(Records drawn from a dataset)
####################

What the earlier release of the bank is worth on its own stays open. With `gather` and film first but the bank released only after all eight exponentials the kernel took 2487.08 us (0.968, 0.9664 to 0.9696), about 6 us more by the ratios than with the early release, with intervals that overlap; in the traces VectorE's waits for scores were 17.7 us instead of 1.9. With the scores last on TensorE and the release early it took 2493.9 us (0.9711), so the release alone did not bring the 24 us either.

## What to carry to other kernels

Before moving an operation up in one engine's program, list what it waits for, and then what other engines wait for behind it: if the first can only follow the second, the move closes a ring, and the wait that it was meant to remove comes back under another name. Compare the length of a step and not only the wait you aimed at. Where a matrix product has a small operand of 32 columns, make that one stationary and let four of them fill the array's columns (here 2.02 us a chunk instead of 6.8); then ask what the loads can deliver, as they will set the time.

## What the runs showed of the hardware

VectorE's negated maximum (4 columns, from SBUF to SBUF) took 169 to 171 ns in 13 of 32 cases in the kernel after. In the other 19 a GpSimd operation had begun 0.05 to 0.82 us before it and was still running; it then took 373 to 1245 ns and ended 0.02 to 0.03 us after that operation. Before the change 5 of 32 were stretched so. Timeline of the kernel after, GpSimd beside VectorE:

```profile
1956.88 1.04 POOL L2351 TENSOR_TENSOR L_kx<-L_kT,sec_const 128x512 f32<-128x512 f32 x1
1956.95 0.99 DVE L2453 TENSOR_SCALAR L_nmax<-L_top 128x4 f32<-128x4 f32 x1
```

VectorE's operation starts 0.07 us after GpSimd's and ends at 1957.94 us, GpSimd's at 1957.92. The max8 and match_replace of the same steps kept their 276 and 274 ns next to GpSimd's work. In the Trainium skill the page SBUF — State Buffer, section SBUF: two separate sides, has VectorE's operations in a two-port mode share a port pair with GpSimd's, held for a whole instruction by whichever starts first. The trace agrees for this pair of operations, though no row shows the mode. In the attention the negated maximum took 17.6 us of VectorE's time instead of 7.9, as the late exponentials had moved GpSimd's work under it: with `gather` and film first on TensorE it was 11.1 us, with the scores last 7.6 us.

####################

REQUIRED WORK: Once you have read the entries, reproduce each one exactly.

WRITTEN SOLUTION:
What the earlier release of the bank is worth on its own stays open. With `gather` and film first but the bank released only after all eight exponentials the kernel took 2487.08 us (0.968, 0.9664 to 0.9696), about 6 us more by the ratios than with the early release, with intervals that overlap; in the traces VectorE's waits for scores were 17.7 us instead of 1.9. With the scores last on TensorE and the release early it took 2493.9 us (0.9711), so the release alone did not bring the 24 us either.

## What to carry to other kernels

Before moving an operation up in one engine's program, list what it waits for, and then what other engines wait for behind it: if the first can only follow the second, the move closes a ring, and the wait that it was meant to remove comes back under another name. Compare the length of a step and not only the wait you aimed at. Where a matrix product has a small operand of 32 columns, make that one stationary and let four of them fill the array's columns (here 2.02 us a chunk instead of 6.8); then ask what the loads can deliver, as they will set the time.

## What the runs showed of the hardware

VectorE's negated maximum (4 columns, from SBUF to SBUF) took 169 to 171 ns in 13 of 32 cases in the kernel after. In the other 19 a GpSimd operation had begun 0.05 to 0.82 us before it and was still running; it then took 373 to 1245 ns and ended 0.02 to 0.03 us after that operation. Before the change 5 of 32 were stretched so. Timeline of the kernel after, GpSimd beside VectorE:

```profile
1956.88 1.04 POOL L2351 TENSOR_TENSOR L_kx<-L_kT,sec_const 128x512 f32<-128x512 f32 x1
1956.95 0.99 DVE L2453 TENSOR_SCALAR L_nmax<-L_top 128x4 f32<-128x4 f32 x1
```

VectorE's operation starts 0.07 us after GpSimd's and ends at 1957.94 us, GpSimd's at 1957.92. The max8 and match_replace of the same steps kept their 276 and 274 ns next to GpSimd's work. In the Trainium skill the page SBUF — State Buffer, section SBUF: two separate sides, has VectorE's operations in a two-port mode share a port pair with GpSimd's, held for a whole instruction by whichever starts first. The trace agrees for this pair of operations, though no row shows the mode. In the attention the negated maximum took 17.6 us of VectorE's time instead of 7.9, as the late exponentials had moved GpSimd's work under it: with `gather` and film first on TensorE it was 11.1 us, with the scores last 7.6 us.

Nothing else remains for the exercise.